Match the data structure:
- Binary data → binomial GLM
- Count data → Poisson/negative binomial GLM
- Proportions → beta regression GLM
Respect constraints:
- Probabilities stay between 0 and 1
- Counts stay non-negative
- Appropriate variance structures
Avoid invalid predictions:
- No negative counts
- No probabilities > 1
- Biologically meaningful scales
Better statistical properties:
- Proper hypothesis tests
- Accurate confidence intervals
- Correct standard errors

Using linear regression for non-normal data gives wrong answers!

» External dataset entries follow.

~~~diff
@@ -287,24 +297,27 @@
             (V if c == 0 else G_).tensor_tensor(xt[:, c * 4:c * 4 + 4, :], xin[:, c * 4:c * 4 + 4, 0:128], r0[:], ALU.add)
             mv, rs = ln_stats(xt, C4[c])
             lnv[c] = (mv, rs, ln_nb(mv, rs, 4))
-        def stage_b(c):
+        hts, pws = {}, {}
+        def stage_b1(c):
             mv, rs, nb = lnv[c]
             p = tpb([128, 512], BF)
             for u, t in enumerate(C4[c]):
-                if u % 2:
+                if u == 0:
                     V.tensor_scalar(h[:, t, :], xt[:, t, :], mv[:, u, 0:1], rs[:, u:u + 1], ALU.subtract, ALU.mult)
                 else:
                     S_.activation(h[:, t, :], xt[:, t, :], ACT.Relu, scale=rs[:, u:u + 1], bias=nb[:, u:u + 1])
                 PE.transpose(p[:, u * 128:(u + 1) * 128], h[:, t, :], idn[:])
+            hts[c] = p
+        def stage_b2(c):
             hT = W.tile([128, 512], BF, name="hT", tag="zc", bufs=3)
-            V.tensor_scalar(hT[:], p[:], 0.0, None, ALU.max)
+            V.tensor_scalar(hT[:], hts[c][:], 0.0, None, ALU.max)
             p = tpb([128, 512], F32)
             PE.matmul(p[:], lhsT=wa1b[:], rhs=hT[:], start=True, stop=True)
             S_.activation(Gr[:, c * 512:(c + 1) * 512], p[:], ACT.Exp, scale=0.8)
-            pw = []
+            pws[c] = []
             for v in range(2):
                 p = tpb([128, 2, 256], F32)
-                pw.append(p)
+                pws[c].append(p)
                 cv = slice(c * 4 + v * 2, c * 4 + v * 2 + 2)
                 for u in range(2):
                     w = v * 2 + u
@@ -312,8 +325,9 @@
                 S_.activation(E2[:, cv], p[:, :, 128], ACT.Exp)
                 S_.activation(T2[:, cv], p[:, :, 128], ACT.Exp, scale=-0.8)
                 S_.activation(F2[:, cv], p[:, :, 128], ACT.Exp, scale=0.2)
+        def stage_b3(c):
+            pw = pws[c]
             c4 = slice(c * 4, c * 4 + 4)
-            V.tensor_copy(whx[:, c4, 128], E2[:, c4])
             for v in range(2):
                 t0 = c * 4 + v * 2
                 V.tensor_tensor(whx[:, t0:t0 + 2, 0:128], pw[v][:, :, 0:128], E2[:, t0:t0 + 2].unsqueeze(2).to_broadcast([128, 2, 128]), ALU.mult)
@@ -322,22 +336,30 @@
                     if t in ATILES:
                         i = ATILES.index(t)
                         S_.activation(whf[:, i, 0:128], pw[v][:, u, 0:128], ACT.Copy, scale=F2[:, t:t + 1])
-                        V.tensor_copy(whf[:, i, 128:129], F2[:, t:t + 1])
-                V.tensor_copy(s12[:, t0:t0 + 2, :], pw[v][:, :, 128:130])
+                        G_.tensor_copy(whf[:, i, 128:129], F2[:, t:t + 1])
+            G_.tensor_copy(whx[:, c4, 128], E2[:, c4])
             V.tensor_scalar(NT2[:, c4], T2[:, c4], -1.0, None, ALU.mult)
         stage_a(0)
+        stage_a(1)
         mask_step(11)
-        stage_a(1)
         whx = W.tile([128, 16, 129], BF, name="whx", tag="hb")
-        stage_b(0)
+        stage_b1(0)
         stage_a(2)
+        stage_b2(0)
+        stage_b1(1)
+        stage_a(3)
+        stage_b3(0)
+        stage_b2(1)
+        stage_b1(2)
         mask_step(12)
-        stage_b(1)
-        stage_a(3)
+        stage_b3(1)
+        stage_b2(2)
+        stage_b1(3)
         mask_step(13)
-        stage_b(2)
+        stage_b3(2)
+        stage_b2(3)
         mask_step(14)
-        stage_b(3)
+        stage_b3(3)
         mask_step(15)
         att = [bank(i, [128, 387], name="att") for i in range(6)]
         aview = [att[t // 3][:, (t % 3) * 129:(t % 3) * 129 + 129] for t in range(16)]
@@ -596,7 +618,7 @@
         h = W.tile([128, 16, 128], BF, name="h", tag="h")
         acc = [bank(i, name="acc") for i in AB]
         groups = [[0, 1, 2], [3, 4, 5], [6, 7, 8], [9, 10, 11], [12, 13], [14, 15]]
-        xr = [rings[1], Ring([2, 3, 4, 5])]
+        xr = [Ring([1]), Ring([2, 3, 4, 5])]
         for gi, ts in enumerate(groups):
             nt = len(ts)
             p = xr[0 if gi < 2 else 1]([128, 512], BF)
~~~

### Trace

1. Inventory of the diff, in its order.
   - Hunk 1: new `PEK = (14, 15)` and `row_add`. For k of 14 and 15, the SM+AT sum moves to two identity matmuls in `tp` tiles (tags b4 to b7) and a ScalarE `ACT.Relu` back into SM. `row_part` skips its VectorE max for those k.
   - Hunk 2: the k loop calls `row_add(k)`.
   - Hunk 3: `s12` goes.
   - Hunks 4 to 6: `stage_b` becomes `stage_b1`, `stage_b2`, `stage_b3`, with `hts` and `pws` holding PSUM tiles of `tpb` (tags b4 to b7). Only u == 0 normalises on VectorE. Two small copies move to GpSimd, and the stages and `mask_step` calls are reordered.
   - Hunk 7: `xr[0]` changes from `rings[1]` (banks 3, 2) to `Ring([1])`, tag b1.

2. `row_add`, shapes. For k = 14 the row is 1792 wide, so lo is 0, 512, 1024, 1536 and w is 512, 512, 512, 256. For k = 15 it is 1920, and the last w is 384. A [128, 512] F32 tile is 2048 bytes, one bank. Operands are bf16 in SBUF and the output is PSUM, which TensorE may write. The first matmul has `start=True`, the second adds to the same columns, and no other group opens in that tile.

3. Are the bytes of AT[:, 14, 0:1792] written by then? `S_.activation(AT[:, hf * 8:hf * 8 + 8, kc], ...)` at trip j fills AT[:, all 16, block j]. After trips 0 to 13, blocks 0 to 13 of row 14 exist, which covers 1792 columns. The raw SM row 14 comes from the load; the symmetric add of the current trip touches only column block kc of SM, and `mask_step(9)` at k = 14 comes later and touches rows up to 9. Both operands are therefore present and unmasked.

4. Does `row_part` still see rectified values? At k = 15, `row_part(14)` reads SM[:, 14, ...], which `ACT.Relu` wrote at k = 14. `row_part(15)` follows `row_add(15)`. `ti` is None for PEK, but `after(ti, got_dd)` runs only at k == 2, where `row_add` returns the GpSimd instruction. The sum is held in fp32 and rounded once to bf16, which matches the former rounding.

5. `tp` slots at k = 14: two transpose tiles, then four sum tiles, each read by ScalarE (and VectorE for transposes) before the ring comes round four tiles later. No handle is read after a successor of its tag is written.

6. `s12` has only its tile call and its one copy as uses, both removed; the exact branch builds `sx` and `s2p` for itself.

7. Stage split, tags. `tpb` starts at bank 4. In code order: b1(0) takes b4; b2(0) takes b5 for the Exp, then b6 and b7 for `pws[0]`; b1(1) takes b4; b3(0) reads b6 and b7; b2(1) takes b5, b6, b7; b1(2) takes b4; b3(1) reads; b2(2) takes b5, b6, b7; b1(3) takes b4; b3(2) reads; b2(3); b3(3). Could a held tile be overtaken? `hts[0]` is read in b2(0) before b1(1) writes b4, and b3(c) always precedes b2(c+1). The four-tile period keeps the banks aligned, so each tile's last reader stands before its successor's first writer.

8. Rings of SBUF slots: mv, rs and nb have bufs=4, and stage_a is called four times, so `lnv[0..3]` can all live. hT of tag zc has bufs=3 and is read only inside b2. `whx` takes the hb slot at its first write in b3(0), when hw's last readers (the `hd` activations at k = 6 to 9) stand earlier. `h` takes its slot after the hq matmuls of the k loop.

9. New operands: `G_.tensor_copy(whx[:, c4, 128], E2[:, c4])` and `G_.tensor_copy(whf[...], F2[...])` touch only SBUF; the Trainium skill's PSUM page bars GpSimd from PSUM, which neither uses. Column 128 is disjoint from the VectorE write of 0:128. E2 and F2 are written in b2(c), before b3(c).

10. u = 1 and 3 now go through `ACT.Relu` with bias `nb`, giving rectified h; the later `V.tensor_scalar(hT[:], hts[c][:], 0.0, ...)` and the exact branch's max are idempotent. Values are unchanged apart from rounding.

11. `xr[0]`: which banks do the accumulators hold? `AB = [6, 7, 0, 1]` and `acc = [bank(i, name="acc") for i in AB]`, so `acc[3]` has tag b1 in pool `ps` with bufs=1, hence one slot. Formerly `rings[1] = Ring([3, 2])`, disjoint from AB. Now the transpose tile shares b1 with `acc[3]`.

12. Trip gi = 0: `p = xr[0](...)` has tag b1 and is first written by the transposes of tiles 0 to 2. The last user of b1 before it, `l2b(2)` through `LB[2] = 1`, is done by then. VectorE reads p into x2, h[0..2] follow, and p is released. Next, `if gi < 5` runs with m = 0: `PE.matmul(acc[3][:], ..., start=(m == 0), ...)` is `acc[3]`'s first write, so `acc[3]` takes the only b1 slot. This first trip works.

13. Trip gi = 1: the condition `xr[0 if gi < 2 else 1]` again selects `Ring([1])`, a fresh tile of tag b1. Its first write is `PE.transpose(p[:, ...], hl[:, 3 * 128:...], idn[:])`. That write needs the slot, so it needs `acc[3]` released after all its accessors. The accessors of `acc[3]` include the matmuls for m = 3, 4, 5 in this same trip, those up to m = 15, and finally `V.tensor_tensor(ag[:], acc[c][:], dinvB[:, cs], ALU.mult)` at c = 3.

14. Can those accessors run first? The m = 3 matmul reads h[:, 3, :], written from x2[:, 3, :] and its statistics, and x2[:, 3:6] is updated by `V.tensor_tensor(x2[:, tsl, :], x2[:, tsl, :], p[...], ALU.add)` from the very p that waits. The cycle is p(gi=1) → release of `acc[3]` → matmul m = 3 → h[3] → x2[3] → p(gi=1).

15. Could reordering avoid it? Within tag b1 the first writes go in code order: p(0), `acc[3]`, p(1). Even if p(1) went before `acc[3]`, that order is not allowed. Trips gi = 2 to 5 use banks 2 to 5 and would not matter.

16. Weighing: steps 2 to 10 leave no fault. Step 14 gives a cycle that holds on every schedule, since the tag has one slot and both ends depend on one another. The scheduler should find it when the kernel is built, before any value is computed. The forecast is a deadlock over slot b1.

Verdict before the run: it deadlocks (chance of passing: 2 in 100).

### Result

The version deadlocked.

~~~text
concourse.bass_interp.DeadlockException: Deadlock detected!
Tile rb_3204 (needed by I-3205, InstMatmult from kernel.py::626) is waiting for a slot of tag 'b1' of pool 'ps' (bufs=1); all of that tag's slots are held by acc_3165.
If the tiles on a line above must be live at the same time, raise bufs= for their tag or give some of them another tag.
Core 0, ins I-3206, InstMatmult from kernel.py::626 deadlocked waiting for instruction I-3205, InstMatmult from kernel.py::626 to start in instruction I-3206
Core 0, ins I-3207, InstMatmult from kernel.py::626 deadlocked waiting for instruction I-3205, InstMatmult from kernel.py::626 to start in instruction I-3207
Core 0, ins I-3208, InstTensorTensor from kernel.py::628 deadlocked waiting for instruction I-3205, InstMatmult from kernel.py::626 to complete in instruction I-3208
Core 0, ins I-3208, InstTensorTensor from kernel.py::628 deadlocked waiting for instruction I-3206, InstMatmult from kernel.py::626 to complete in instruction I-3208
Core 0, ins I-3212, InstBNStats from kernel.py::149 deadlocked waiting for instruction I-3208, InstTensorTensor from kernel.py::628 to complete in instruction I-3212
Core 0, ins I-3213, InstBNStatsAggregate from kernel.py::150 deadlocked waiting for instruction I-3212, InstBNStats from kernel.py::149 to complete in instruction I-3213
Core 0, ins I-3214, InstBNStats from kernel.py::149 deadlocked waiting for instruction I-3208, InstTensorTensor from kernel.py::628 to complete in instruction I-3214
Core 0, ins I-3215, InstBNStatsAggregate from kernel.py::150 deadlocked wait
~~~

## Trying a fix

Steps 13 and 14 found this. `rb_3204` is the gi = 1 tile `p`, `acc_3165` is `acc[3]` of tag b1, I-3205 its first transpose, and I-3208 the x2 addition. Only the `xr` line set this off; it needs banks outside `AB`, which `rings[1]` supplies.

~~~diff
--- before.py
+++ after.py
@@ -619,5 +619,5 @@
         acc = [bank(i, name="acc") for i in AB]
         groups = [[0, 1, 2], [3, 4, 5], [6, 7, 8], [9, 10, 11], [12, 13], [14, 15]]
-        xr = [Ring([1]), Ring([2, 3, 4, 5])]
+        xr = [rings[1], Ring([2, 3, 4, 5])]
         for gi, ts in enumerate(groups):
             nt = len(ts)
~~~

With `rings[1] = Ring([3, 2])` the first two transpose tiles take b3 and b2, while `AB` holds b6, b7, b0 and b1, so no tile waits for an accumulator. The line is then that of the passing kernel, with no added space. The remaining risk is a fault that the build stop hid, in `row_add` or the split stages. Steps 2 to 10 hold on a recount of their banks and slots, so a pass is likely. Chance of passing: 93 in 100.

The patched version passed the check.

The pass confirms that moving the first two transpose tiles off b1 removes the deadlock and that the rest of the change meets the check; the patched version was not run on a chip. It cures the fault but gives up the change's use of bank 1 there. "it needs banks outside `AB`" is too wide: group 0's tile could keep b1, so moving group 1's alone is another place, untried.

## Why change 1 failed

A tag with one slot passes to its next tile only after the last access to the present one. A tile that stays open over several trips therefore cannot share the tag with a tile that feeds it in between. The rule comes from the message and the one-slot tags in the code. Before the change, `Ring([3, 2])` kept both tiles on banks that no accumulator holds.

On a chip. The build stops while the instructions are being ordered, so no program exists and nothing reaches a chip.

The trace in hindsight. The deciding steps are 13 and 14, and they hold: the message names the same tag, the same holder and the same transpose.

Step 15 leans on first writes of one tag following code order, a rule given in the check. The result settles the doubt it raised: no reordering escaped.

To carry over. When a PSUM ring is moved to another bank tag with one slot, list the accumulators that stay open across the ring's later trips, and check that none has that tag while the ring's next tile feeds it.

2.9 Looking Ahead: The GLM Family

In this course, we’ll explore the GLM family systematically:

  Chapter                Model                Data_Type
1       3  Logistic Regression             Binary (0/1)
2       4   Poisson Regression                   Counts
3       5    Negative Binomial     Overdispersed Counts
4       6 Zero-Inflated Models Counts with Excess Zeros
5       7      Beta Regression        Proportions (0-1)
              Distribution        Link
1                 Binomial       Logit
2                  Poisson         Log
3        Negative Binomial         Log
4 Zero-Inflated Poisson/NB Logit + Log
5                     Beta       Logit

Each chapter will build on this GLM framework, adding new distributions and link functions as needed for different data types.

2.10 Key Takeaways

GLMs extend linear regression to handle non-normal data
Three components: random (distribution), systematic (linear predictor), link function
Link functions connect linear predictors to response scales and constrain predictions
glm() function in R implements the framework
Family argument specifies distribution and link
Maximum likelihood estimation instead of least squares
Deviance replaces sums of squares for measuring fit
Always explore your data first - understand structure, patterns, and potential issues
Essential for ecology because real data are rarely normal

2.11 Additional Resources

Dobson, A. J., & Barnett, A. G. (2018). An Introduction to Generalized Linear Models (4th ed.). CRC Press.
McCullagh, P., & Nelder, J. A. (1989). Generalized Linear Models (2nd ed.). Chapman and Hall/CRC. [The classic text]
Faraway, J. J. (2016). Extending the Linear Model with R: Generalized Linear, Mixed Effects and Nonparametric Regression Models (2nd ed.). CRC Press.
Dunn, P. K., & Smyth, G. K. (2018). Generalized Linear Models with Examples in R. Springer.
Zuur, A. F., Ieno, E. N., Walker, N., Saveliev, A. A., & Smith, G. M. (2009). Mixed Effects Models and Extensions in Ecology with R. Springer. [Chapter 2 on GLMs]

Now that we understand the GLM framework, we’re ready to apply it to binary data with logistic regression in Chapter 3!